Corriere della Sera, 1 agosto 2024
Pignatone si dice innocente
Palermo È arrivato in Procura a Caltanissetta accompagnato dal suo legale. Qualche convenevole con gli ex colleghi, poi la comunicazione di aver deciso di non rispondere. Almeno per ora. «Ho dichiarato la mia innocenza in ordine al reato di favoreggiamento aggravato ipotizzato. Mi riprometto di contribuire, nei limiti delle mie possibilità, allo sforzo investigativo della Procura», dirà più tardi Giuseppe Pignatone, magistrato di lungo corso ora presidente del Tribunale Vaticano, indagato a Caltanissetta con l’accusa di aver insabbiato, per favorire Cosa nostra, l’inchiesta, aperta a Palermo nei primi anni 90, sulle infiltrazioni mafiose negli appalti pubblici. Una tesi che fa a pugni con la biografia di Pignatone e con una vita spesa contro la criminalità organizzata da procuratore aggiunto in Sicilia, e da capo della Procura in Calabria e a Roma. E che dovrà fare i conti col tempo: 32 anni trascorsi dal presunto reato che significano prescrizione di tutte le accuse.
La vicenda è delicata e ancora tutta da capire. Con Pignatone, sempre per favoreggiamento aggravato, sono finiti nel registro degli indagati l’ex pm Gioacchino Natoli, magistrato del pool antimafia di Falcone e Borsellino e pubblica accusa al processo Andreotti, e l’ufficiale della Finanza Stefano Screpanti. Sotto la regia dell’ex procuratore di Palermo Pietro Giammanco – nel frattempo morto —, definito dagli inquirenti «l’istigatore», i tre avrebbero «annacquato» l’inchiesta mafia-appalti, poi parzialmente archiviata, per aiutare gli imprenditori palermitani in odore di mafia Antonino Buscemi e Francesco Bonura e i vertici del gruppo Ferruzzi a eludere le indagini. Natoli, che risponde anche di calunnia, sentito le scorse settimane, si è avvalso della facoltà di non rispondere. Qualcosa ha invece detto ai magistrati il terzo indagato, ora generale e all’epoca dei fatti giovane capitano del Gico (il gruppo d’investigazione della Finanza sulla criminalità organizzata), che ha respinto le accuse.
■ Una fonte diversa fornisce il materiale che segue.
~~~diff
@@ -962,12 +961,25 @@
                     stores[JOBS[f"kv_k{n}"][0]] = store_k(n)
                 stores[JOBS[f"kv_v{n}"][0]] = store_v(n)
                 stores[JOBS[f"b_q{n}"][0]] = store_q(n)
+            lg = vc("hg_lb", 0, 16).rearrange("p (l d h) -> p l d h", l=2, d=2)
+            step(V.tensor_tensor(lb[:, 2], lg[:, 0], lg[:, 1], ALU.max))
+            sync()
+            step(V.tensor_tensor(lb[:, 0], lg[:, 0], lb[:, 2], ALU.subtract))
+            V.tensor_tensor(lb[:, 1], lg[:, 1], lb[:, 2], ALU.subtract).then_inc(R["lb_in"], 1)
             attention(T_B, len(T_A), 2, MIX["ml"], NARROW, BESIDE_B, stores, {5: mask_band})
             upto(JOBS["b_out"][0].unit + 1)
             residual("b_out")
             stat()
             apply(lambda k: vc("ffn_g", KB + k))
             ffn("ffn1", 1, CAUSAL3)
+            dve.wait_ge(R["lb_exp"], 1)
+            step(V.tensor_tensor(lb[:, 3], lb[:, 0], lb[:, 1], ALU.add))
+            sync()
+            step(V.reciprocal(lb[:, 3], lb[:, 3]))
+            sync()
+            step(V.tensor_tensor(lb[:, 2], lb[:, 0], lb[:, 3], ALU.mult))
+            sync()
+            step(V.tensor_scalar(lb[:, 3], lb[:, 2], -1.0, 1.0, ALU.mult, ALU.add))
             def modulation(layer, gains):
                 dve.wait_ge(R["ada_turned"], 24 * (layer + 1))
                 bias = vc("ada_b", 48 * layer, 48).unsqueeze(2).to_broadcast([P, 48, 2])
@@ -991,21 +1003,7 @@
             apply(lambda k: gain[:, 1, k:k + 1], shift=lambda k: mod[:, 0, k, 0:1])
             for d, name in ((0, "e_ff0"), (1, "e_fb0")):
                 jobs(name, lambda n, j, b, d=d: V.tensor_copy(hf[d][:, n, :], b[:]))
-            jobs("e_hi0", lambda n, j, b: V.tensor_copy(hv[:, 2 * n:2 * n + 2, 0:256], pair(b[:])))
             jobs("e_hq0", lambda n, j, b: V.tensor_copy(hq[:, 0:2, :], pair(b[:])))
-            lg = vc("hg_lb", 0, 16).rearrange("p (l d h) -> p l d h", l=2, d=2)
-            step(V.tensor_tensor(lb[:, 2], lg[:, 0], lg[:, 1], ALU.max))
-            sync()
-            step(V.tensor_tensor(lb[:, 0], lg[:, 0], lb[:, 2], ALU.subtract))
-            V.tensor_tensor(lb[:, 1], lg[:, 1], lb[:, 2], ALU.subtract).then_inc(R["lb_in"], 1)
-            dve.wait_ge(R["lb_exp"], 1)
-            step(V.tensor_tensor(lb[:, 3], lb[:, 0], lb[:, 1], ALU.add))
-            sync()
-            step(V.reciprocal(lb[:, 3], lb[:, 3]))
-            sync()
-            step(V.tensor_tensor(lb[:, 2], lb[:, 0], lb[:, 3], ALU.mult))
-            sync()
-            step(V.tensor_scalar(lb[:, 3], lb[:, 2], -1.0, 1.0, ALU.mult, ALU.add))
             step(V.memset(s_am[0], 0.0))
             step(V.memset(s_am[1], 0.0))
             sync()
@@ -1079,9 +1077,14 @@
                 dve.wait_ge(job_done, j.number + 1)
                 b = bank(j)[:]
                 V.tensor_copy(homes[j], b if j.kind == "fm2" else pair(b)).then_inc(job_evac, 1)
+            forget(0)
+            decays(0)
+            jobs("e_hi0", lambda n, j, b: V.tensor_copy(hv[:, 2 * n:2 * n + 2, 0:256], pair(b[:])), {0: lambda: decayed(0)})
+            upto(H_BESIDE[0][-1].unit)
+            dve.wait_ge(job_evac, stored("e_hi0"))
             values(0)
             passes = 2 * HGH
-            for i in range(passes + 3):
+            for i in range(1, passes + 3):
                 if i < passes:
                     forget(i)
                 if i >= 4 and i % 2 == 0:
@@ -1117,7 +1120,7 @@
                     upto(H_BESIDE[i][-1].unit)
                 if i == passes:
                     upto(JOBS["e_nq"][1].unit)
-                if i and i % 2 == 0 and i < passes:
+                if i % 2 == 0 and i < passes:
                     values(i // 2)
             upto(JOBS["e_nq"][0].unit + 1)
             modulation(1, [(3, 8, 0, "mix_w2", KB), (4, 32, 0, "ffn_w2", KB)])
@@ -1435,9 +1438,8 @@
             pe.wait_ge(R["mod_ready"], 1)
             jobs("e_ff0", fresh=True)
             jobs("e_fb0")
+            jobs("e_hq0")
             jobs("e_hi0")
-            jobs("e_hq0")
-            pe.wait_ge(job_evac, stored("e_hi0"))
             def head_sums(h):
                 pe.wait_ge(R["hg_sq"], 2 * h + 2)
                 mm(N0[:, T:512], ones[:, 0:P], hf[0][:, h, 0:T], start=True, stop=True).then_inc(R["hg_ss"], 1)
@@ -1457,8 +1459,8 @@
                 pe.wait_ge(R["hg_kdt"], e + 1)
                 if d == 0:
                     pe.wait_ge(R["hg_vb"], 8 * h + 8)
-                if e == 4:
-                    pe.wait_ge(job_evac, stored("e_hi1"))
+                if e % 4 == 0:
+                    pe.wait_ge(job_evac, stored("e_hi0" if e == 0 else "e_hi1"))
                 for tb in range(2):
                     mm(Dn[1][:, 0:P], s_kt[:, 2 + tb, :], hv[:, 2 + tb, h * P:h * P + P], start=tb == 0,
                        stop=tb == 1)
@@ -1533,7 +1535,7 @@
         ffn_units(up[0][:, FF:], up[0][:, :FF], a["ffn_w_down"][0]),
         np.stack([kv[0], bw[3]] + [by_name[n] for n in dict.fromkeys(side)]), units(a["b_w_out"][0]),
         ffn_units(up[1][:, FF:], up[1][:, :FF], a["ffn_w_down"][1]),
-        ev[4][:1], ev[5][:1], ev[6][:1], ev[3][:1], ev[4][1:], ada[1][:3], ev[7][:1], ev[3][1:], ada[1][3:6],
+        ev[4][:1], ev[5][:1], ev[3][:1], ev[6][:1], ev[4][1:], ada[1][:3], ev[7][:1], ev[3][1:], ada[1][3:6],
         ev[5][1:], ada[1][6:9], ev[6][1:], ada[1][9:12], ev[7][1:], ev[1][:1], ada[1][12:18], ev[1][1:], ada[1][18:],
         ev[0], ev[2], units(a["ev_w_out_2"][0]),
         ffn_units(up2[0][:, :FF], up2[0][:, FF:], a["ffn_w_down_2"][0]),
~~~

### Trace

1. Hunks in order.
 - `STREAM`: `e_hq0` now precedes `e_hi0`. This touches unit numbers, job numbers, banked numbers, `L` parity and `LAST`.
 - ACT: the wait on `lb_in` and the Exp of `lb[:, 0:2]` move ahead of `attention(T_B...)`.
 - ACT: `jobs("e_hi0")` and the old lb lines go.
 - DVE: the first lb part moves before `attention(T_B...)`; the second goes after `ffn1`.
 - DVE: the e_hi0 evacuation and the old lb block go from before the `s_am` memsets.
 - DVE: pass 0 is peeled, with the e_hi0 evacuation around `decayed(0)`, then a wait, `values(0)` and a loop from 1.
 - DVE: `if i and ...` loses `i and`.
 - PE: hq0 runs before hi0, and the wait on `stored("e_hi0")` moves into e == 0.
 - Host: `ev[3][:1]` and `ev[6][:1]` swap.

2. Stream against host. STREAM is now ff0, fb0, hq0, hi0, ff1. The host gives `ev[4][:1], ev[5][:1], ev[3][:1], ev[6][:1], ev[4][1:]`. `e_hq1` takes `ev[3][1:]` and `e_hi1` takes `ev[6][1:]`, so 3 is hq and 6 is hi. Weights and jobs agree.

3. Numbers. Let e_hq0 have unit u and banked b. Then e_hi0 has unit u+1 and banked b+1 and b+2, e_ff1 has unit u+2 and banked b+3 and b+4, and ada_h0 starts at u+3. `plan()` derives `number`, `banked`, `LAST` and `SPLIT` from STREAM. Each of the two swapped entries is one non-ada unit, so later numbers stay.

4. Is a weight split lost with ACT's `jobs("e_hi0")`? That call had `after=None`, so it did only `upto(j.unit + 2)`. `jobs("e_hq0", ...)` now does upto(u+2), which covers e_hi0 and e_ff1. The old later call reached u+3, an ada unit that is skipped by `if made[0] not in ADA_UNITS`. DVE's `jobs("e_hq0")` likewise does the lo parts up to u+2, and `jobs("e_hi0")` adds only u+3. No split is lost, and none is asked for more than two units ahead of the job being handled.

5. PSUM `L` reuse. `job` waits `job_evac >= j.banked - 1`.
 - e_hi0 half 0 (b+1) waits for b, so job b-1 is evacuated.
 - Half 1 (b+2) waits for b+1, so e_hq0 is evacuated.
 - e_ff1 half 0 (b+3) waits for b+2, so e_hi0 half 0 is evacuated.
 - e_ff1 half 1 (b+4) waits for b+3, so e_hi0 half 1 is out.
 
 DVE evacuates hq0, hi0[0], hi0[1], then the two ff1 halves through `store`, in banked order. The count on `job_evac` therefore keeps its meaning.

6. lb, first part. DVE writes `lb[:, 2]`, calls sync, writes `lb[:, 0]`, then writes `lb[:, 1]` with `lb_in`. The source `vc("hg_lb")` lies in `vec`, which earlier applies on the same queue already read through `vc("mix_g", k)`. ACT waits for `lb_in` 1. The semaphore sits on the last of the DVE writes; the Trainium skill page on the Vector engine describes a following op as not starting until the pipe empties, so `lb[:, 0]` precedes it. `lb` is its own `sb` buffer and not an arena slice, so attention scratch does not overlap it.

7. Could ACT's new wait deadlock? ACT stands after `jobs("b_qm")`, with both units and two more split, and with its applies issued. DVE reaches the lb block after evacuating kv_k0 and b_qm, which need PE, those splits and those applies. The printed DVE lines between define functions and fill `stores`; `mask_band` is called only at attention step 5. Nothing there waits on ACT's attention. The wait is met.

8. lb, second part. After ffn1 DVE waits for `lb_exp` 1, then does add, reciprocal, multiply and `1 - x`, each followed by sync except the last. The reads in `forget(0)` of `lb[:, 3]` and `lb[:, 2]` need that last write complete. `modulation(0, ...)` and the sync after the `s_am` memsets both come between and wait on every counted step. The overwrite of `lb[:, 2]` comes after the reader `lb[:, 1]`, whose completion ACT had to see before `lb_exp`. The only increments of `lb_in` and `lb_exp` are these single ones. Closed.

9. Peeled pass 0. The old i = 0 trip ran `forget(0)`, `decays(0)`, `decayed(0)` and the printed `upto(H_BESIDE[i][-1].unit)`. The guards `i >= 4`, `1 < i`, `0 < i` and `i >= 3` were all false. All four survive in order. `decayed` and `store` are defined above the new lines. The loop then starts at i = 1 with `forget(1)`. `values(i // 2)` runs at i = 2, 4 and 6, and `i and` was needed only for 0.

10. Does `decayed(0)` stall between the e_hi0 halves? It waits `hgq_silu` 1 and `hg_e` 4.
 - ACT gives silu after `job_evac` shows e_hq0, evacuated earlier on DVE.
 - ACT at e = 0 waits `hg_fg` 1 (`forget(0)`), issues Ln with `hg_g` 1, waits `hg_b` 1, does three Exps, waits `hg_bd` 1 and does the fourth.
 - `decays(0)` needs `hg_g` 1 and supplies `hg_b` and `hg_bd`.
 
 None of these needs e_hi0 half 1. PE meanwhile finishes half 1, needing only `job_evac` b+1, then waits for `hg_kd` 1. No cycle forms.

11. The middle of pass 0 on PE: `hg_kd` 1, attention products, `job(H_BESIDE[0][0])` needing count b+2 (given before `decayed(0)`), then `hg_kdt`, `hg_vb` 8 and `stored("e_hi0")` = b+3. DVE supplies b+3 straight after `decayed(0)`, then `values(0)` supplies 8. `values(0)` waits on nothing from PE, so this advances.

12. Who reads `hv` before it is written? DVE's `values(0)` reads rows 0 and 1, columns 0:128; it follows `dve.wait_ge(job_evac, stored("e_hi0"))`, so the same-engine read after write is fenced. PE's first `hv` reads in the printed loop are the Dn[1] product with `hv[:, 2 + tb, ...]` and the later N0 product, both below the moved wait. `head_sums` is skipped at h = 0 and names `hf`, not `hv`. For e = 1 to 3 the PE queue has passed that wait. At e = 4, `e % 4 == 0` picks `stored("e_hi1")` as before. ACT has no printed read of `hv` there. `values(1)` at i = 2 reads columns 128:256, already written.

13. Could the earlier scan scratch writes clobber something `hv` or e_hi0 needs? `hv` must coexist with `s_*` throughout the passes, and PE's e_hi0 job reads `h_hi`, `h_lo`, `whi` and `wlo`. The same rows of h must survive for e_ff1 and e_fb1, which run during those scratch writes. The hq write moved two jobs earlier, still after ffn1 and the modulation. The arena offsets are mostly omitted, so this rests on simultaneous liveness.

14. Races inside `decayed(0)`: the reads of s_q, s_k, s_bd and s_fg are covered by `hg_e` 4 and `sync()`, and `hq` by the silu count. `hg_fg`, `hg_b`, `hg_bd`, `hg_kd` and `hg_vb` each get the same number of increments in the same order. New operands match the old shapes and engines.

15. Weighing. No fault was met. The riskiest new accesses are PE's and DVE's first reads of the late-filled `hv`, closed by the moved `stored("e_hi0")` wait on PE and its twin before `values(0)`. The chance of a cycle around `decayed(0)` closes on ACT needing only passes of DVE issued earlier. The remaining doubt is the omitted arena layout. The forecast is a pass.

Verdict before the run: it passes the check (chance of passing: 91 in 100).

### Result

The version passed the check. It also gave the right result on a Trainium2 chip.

Ma perché una inchiesta vecchia di 30 anni è tornata a interessare gli inquirenti? In realtà l’oggetto dell’attività investigativa è più ampia e riguarda l’attentato costato la vita al giudice Paolo Borsellino, attentato che, a dire dei familiari del magistrato, sarebbe strettamente legato proprio al dossier mafia-appalti. Una tesi che vede nel timore che Borsellino andasse a fondo sugli interessi miliardari di Cosa nostra nei lavori pubblici il vero motivo dell’accelerazione impressa alla sua eliminazione.
A Natoli i colleghi nisseni contestano di aver svolto una indagine farsa sul filone dell’inchiesta che riguardava presunte infiltrazioni mafiose nelle cave toscane, una sorta di «indagine apparente» fatta di intercettazioni lampo, limitate solo ad alcune utenze. L’ex pm, poi, non avrebbe trascritto conversazioni particolarmente rilevanti e «per occultare ogni traccia dell’esito delle intercettazioni telefoniche», avrebbe ordinato la smagnetizzazione delle bobine e la distruzione dei brogliacci. Del procedimento sulle cave toscane si sarebbe occupato, proprio su input di Borsellino, che gli avrebbe trasmesso un documento ad aprile del 1992, anche Pignatone. Sulla vicenda Natoli si è difeso davanti all’Antimafia nei mesi scorsi. Nell’audizione fiume davanti ai commissari ha detto diverse cose rilevanti per ricostruire i fatti. Due tra tutte: le famose intercettazioni fatte dopo l’arrivo del fascicolo toscano erano, anche a parere della Finanza, assolutamente irrilevanti, e comunque le bobine, recentemente ritrovate negli archivi della Procura di Palermo, non sono mai state smagnetizzate. Tanto che sono agli atti dei pm nisseni.